LOL - I had no idea what I was writing! Thanks for clarifying!
A tree nursery owner who is a friend of ours has given up on growing cherries in Central Texas. He thought the roots got too warm and tried deep mulch, but the trees died. My sister had a cherry tree in Amarillo thirty years ago, but I have not seen any others. I think the weather has warmed too much since then. Back then we had four seasons. I don't miss the harsh winters, but I hate the extreme summers.

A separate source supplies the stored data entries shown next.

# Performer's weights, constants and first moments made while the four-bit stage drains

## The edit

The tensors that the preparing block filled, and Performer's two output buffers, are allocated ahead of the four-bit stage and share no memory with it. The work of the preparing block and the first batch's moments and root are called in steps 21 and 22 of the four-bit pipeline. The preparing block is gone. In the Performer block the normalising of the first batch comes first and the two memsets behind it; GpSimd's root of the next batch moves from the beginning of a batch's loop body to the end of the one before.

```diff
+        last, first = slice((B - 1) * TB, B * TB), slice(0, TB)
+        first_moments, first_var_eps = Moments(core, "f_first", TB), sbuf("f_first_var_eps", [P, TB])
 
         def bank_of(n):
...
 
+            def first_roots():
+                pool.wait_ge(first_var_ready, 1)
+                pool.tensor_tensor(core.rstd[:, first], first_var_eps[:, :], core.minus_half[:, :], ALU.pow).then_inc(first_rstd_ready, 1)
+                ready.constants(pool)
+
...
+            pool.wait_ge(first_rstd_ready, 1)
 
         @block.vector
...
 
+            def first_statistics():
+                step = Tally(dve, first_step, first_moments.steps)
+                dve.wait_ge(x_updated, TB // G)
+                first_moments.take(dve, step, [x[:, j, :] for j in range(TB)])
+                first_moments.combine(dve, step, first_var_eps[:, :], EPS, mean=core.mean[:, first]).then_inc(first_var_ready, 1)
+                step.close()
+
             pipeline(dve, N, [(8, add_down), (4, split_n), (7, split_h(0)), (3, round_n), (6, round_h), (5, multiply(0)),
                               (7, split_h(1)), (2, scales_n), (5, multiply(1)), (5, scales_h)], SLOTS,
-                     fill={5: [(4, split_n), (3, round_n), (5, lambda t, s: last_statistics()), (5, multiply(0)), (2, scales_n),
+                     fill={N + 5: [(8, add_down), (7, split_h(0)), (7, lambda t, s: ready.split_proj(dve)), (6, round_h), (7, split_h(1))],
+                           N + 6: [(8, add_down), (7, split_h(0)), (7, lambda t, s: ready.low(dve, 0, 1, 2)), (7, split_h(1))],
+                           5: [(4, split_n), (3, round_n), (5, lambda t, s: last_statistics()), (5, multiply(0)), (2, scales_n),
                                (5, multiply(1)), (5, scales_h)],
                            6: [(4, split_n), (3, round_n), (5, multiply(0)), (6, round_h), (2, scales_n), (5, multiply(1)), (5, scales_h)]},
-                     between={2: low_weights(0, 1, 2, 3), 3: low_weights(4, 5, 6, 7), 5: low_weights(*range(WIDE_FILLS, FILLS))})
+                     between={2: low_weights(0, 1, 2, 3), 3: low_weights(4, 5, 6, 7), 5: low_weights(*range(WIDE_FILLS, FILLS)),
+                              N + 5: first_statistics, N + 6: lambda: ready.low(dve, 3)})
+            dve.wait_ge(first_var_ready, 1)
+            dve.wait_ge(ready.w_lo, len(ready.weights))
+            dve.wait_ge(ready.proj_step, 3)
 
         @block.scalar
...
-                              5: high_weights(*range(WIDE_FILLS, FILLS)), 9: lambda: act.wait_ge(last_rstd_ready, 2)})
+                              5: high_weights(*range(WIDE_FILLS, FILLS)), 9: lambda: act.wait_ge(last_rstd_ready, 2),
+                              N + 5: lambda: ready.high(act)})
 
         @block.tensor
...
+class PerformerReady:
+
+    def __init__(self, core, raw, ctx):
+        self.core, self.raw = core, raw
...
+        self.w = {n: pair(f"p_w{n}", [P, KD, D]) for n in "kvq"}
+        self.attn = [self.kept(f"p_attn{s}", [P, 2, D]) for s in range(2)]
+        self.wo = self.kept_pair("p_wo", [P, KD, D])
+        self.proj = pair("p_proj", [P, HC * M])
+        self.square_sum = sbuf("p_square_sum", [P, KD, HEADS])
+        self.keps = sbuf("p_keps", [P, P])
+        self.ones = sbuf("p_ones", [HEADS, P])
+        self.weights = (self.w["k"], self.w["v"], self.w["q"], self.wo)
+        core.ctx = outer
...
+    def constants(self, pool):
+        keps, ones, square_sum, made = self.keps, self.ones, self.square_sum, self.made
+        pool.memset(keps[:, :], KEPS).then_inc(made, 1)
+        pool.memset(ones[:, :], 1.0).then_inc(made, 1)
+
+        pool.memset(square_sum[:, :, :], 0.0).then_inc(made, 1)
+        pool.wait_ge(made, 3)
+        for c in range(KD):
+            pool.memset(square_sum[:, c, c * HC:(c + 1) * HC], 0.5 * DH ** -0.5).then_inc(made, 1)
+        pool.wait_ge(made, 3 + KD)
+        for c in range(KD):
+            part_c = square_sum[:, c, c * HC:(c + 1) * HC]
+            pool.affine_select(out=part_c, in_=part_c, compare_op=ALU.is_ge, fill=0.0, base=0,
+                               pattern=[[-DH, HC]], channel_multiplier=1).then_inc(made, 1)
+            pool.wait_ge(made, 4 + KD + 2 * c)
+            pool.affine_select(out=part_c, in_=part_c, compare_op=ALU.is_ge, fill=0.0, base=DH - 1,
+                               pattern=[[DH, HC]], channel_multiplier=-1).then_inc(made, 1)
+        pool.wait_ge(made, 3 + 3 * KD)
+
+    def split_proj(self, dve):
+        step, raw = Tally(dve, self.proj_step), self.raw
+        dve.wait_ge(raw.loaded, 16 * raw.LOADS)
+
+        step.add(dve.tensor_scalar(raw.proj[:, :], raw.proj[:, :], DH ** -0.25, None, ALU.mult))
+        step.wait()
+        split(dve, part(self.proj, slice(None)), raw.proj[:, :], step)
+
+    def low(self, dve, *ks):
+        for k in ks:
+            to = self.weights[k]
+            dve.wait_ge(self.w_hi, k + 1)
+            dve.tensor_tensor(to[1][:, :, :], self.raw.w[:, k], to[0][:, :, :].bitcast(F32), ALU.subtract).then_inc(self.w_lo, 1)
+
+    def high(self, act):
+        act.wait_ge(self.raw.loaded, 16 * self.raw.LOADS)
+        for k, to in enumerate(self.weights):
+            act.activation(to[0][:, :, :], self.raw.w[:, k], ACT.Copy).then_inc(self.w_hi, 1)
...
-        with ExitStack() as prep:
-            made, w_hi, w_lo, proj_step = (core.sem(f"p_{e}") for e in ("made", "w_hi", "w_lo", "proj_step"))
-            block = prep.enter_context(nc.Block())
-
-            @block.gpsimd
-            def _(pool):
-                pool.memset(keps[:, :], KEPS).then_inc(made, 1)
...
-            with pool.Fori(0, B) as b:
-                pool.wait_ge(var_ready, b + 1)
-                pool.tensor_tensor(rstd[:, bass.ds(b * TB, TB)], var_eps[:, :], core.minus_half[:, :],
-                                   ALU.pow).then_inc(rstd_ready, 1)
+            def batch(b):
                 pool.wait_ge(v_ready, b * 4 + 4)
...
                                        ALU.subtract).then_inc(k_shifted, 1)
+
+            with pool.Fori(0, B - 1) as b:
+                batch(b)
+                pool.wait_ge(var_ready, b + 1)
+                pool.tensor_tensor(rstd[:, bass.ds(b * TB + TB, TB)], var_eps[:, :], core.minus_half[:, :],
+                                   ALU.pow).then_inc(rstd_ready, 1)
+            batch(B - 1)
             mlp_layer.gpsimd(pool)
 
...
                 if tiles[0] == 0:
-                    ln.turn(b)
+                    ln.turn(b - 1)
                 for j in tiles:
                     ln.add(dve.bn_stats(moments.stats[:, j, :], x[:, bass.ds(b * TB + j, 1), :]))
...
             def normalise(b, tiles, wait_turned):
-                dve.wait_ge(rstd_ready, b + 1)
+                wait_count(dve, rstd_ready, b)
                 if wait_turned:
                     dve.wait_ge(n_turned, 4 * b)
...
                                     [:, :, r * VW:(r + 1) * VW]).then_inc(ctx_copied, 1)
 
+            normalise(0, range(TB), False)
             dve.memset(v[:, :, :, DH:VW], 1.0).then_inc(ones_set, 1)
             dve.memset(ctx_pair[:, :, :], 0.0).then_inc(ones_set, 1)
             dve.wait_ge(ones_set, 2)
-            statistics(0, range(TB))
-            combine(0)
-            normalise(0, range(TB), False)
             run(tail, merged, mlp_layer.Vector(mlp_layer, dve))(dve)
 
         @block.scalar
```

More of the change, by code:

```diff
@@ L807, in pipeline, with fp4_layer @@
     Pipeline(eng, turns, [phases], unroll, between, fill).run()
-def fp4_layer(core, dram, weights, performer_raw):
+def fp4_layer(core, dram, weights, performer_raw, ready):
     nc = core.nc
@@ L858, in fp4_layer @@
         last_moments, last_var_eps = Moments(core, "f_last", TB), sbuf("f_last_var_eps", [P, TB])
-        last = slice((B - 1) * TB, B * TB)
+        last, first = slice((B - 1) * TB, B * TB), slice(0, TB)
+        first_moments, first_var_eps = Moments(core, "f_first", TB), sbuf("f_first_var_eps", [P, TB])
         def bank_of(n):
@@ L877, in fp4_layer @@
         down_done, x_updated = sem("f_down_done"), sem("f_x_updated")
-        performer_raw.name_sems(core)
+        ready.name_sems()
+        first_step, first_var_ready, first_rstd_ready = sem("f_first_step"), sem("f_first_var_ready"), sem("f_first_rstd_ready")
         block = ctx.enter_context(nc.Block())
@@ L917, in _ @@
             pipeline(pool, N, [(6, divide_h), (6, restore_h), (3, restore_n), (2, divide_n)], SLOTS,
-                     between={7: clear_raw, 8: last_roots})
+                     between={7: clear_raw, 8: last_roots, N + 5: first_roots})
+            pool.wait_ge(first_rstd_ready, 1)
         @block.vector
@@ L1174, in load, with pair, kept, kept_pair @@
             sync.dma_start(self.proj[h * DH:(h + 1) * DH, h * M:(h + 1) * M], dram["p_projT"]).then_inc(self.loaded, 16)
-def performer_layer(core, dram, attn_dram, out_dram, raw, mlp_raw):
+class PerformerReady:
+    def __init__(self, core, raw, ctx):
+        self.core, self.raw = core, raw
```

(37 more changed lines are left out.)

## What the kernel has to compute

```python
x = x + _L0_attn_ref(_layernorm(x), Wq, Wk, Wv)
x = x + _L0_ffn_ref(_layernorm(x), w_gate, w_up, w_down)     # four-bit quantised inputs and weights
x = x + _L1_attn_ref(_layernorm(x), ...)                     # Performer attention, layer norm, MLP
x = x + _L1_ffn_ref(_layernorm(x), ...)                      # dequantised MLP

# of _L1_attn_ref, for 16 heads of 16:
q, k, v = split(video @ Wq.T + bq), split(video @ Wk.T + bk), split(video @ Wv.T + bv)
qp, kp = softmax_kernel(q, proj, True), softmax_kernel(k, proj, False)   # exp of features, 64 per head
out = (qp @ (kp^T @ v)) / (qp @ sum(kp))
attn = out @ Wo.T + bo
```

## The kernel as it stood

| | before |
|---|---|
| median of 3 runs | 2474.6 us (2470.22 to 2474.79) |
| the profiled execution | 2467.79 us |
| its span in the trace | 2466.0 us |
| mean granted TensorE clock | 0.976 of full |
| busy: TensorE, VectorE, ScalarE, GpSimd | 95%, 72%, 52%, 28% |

Sour (pie) cherries are the only cherries recommended for Texas and only for the most northern part of the Texas Panhandle. The chill hour requirement for sweet cherries is not met in Texas. Sustained cold weather between 32º - 45ºF is difficult to achieve. Prolonged warm spells also throw a monkey wrench in the chill hour calculations. Since the fruit matures in late spring and early summer, chances are that the early blooms would be killed by frost.
Indirt-
I have a big beautiful 'bing' cherry tree. It sets fruit every year, (and then drops it, prematurely).
I thought it was because it got too hot, but then I later learned that it needs another cherry tree's pollen to set (and keep) fruit.
The two cherry trees would have to bloom at, or around, the same time.
I'd really like to give my cherry tree a mate, but I'm just out of room for any more trees. Our garden is too "dark" as it is...hard to grow things in the dark!, lol...
Even without fruit, it is a really pretty tree, with great bark. And, the flowers in Spring are just gorgeous.
Stark brothers is a great source for fruit trees, and has a list of cherry trees for sale, including the chilling hours, and compatible pollinators, listed for each one.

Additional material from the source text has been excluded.